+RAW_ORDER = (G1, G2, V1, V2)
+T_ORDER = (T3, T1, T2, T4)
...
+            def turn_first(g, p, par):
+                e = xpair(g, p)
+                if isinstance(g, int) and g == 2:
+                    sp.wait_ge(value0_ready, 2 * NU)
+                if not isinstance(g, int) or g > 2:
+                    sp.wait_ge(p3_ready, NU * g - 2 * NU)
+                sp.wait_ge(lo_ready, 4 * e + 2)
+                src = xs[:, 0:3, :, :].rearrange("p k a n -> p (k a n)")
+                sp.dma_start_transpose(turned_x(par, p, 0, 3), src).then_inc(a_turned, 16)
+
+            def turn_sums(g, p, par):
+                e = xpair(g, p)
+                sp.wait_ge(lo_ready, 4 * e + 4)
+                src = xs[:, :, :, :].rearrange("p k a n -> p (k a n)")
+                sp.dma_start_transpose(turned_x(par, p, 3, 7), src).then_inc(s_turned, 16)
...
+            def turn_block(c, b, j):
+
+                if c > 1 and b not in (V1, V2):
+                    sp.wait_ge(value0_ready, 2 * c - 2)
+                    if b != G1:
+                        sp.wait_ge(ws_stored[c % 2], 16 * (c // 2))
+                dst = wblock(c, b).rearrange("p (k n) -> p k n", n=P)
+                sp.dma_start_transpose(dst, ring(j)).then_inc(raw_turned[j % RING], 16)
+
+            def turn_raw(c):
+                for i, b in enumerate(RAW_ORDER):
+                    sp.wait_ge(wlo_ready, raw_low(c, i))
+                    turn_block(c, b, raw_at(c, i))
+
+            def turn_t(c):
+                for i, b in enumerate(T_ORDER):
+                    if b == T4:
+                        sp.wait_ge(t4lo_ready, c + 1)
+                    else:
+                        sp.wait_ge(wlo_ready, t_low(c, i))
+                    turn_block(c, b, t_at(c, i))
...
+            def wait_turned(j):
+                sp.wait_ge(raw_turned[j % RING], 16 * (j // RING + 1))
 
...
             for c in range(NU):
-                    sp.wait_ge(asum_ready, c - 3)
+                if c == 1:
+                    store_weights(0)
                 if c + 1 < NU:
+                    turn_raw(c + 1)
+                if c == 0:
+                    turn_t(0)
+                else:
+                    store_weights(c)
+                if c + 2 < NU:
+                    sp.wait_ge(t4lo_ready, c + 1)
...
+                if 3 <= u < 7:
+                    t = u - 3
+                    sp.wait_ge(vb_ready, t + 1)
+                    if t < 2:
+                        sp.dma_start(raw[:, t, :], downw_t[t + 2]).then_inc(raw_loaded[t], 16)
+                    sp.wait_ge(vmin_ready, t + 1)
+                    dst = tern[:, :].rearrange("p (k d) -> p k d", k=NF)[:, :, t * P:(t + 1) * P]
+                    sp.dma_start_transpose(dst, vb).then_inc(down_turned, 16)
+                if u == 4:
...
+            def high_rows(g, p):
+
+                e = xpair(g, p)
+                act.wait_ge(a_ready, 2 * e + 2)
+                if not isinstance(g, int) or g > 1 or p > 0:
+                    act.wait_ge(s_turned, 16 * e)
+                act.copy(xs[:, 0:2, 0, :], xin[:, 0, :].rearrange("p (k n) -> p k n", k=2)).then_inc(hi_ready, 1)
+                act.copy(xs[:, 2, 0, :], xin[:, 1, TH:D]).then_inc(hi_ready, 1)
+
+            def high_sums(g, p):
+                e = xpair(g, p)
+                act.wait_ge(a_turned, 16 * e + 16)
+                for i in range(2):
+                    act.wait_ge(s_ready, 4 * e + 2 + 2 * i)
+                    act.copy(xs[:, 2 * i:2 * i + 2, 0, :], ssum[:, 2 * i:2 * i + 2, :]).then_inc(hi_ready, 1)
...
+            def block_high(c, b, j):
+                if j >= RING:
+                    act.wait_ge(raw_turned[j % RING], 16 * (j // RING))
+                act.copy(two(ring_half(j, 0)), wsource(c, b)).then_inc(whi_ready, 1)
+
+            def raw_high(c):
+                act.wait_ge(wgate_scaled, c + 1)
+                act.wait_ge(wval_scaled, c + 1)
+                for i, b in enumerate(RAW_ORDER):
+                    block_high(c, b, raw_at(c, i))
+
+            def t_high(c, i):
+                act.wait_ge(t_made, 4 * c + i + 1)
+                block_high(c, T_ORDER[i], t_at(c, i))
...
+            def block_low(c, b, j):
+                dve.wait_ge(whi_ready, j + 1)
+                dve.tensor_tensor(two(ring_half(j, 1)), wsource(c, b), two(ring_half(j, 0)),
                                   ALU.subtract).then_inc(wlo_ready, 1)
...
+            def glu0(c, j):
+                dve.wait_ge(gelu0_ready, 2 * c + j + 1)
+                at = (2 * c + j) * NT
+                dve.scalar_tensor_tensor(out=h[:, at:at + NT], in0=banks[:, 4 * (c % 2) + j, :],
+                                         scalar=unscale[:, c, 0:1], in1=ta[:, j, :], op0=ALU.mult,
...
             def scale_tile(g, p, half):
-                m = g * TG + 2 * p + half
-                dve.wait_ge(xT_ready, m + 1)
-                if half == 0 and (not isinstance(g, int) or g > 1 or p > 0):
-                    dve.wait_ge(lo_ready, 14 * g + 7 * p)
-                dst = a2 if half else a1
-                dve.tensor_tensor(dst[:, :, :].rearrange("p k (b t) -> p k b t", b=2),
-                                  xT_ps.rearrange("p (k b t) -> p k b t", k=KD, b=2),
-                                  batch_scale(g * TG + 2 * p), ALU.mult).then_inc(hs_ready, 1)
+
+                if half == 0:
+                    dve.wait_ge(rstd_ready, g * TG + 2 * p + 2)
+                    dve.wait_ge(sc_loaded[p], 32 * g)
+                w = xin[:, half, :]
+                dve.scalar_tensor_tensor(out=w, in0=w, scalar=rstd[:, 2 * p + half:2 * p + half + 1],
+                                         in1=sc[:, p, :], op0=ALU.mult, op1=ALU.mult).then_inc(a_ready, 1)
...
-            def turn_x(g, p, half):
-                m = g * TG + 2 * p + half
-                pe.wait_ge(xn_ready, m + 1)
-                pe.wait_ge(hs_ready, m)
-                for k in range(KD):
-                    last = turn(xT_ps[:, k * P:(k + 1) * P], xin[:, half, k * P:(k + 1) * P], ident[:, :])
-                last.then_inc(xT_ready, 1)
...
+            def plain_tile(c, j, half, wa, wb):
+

→ Aim of the exercise
Note how many lines above hold "wsource" and give that figure alone.

→ Response
2